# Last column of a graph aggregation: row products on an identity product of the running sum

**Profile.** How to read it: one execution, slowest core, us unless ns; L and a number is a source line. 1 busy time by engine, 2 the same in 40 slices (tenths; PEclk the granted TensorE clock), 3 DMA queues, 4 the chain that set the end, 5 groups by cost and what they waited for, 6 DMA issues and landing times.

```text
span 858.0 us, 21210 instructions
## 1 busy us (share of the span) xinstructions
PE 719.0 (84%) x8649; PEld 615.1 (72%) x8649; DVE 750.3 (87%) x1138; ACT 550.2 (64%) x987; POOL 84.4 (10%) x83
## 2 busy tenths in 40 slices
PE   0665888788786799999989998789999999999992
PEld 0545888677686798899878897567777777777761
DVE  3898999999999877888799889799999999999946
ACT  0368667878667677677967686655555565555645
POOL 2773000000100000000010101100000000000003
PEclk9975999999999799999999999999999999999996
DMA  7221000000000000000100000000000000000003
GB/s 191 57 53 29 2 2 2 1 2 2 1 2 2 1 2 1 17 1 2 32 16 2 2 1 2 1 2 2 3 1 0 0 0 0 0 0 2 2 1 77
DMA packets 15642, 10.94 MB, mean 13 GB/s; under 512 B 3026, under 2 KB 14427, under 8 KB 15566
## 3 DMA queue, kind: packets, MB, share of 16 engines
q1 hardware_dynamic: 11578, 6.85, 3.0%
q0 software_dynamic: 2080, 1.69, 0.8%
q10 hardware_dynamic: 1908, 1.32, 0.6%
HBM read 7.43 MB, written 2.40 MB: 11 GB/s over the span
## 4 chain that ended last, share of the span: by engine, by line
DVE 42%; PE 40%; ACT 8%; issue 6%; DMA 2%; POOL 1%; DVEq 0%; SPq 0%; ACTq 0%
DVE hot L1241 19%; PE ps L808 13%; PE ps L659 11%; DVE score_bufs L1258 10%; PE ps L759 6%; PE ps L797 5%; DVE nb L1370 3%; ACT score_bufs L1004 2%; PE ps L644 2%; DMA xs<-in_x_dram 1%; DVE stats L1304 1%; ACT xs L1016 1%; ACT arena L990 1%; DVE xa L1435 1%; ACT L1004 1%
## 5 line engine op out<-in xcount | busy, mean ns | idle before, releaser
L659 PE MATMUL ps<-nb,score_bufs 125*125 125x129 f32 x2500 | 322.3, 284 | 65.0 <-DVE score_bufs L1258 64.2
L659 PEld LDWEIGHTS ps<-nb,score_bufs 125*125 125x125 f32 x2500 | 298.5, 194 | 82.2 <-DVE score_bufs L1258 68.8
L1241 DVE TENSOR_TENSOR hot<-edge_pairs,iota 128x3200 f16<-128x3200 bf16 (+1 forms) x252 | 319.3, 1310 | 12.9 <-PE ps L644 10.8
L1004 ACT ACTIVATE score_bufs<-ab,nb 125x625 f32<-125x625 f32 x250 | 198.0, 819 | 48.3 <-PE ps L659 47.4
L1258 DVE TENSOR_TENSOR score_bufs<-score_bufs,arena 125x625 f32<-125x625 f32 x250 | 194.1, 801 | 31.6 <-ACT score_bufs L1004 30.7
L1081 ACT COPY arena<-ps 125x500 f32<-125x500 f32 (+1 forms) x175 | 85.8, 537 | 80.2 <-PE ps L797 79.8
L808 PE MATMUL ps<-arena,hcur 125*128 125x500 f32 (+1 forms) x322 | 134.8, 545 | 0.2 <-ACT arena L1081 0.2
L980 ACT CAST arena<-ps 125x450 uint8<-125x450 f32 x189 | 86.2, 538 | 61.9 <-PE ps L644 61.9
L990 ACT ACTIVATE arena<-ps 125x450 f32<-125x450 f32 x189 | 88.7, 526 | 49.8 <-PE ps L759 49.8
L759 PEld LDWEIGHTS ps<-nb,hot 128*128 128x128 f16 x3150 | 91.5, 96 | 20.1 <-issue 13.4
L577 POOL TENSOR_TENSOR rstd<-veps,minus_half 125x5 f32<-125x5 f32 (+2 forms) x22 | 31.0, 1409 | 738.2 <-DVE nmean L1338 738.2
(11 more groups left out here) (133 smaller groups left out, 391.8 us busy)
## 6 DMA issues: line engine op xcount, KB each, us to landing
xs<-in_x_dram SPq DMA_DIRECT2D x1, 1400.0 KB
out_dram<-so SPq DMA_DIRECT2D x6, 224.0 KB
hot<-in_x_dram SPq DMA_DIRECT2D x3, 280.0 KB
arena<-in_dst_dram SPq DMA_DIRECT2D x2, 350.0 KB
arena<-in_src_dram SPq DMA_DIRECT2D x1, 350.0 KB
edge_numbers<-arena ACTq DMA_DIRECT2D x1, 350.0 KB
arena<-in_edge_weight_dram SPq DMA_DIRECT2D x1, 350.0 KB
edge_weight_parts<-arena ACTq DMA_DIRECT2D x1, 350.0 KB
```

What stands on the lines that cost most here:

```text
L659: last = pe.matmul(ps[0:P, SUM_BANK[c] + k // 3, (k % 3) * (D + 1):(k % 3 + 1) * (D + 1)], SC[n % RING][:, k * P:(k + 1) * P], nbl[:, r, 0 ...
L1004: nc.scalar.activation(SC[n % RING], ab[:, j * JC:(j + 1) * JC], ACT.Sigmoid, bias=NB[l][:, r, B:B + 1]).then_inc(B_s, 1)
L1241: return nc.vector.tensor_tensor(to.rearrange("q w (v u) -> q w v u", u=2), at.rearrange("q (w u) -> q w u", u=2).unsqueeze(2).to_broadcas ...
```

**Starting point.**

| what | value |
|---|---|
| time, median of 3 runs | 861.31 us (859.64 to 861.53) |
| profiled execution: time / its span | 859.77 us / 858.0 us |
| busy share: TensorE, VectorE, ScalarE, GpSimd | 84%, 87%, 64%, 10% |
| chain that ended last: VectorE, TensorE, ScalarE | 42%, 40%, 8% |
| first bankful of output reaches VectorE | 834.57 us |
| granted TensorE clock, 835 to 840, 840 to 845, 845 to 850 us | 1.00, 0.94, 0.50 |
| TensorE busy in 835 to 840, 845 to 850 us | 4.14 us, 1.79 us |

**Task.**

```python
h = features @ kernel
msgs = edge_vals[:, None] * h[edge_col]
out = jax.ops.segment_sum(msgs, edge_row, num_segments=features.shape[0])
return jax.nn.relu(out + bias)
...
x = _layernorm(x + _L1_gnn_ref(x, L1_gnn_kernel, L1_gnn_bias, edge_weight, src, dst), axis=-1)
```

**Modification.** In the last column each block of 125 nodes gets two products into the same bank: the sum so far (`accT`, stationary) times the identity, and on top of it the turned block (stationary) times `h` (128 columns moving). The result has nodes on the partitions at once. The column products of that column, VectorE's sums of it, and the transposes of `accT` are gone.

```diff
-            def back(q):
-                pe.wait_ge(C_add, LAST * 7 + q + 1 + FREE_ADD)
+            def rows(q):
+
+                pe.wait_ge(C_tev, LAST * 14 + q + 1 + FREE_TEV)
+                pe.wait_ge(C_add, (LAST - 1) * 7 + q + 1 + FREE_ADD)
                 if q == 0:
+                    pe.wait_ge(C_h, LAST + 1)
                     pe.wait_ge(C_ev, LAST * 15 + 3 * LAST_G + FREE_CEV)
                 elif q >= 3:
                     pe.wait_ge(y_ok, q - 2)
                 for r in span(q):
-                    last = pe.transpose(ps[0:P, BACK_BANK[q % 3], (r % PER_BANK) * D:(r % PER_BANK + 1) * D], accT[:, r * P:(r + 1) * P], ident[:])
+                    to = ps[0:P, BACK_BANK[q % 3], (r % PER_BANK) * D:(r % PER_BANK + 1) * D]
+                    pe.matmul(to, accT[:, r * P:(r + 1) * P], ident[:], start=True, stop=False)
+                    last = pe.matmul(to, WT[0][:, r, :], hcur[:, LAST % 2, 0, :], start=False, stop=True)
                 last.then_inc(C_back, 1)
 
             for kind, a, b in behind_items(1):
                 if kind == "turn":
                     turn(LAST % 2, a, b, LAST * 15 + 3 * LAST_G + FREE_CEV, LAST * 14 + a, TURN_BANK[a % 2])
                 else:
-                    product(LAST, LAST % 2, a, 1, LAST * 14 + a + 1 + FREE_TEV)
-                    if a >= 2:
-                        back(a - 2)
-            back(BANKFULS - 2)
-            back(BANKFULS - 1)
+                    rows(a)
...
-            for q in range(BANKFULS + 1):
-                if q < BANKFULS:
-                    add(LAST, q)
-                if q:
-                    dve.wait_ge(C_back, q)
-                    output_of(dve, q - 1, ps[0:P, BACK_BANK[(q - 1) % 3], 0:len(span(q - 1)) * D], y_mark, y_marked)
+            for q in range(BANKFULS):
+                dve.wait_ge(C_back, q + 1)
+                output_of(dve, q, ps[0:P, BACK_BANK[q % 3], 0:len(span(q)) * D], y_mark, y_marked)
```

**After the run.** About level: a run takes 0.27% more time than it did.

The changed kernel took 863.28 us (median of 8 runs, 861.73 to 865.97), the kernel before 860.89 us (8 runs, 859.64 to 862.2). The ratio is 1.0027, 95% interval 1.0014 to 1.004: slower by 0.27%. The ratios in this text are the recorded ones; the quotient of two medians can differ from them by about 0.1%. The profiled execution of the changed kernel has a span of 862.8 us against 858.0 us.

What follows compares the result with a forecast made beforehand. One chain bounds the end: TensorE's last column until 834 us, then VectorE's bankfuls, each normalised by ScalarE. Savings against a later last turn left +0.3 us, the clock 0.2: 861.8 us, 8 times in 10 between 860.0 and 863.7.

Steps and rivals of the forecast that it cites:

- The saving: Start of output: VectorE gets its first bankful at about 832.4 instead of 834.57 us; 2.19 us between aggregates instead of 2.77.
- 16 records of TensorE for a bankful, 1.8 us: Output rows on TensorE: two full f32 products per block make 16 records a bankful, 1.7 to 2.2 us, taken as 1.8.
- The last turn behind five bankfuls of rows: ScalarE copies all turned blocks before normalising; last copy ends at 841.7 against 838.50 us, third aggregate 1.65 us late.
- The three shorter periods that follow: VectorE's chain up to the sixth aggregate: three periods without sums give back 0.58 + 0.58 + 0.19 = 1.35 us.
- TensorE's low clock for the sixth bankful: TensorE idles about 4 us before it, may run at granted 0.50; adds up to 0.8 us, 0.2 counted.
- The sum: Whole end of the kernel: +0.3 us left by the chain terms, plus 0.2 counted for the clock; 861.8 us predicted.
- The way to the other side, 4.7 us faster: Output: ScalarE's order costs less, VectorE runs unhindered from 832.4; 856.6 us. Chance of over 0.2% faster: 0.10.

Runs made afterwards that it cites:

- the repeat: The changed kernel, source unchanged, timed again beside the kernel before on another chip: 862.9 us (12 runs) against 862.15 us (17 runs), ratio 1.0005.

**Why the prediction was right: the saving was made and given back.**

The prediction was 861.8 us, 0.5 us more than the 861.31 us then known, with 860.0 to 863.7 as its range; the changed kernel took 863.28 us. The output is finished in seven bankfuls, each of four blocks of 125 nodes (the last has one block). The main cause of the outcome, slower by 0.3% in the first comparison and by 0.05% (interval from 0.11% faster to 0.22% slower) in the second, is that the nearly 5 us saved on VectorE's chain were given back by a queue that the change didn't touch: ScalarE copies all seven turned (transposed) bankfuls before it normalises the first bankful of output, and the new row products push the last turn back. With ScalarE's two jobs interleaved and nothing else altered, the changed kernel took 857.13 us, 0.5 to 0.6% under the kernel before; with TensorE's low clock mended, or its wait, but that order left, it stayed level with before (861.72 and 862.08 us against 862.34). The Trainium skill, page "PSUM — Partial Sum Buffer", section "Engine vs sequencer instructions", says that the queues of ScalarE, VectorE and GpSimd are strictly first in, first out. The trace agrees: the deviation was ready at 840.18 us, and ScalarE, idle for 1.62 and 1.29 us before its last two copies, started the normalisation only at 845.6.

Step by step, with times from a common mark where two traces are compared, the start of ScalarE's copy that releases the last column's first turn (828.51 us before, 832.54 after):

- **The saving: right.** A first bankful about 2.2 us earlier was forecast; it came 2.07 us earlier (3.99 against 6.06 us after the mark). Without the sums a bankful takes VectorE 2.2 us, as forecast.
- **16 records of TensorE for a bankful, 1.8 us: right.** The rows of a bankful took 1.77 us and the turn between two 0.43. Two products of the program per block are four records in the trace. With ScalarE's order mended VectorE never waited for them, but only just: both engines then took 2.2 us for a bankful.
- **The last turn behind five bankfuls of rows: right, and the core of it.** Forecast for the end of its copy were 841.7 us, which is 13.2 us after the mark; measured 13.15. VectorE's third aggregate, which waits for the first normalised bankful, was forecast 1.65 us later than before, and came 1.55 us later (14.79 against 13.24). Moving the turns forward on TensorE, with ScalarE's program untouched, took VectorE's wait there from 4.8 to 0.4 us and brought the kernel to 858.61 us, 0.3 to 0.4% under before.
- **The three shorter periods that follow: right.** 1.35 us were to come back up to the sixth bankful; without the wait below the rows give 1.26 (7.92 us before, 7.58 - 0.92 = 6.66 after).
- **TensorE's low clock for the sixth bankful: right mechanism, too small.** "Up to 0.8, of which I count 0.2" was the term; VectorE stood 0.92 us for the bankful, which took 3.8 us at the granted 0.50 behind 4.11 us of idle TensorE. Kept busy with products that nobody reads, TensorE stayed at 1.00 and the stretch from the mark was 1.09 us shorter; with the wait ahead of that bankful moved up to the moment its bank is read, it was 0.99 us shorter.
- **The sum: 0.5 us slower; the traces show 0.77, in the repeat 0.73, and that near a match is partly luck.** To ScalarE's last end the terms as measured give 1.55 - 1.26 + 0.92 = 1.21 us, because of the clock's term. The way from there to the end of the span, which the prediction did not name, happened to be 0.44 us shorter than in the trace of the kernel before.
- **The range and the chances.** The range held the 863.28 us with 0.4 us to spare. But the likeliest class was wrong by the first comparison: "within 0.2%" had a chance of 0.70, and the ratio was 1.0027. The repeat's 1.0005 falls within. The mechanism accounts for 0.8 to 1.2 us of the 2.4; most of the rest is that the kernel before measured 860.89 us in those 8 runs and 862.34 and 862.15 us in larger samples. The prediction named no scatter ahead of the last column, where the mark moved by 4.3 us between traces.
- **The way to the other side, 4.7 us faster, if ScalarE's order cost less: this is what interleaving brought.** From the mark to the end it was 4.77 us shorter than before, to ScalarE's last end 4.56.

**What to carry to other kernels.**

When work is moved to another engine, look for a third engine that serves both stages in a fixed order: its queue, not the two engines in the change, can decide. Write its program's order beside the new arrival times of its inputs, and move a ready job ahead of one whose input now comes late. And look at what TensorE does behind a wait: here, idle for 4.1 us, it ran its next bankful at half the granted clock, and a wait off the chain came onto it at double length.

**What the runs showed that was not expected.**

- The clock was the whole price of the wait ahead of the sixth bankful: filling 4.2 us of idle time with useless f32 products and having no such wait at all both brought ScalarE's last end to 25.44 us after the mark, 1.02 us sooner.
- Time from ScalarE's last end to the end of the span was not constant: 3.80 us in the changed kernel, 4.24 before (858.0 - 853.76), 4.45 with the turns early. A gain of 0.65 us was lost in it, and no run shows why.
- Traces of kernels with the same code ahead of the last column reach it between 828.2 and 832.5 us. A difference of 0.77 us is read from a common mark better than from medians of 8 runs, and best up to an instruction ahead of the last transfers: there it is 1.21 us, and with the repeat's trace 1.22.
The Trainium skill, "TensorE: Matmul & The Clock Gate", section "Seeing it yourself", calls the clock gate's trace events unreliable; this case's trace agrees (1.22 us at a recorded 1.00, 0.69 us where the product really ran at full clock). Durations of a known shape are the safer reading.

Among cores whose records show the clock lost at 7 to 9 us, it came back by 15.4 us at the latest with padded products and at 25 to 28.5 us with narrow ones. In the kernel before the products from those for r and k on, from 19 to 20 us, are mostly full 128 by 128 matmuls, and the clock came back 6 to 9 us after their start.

··········

Directions: From the line that has "- The sum: Whole" through the line that has "- the repeat: The", copy every line exactly as it appears above, and leave out all others.

Response box:
- The sum: Whole end of the kernel: +0.3 us left by the chain terms, plus 0.2 counted for the clock; 861.8 us predicted.
- The way to the other side, 4.7 us faster: Output: ScalarE's order costs less, VectorE runs unhindered from 832.4; 856.6 us. Chance of over 0.2% faster: 0.10.

Runs made afterwards that it cites:

- the repeat: The changed kernel, source unchanged, timed again beside the kernel before on another chip: 862.9 us (12 runs) against 862.15 us (17 runs), ratio 1.0005.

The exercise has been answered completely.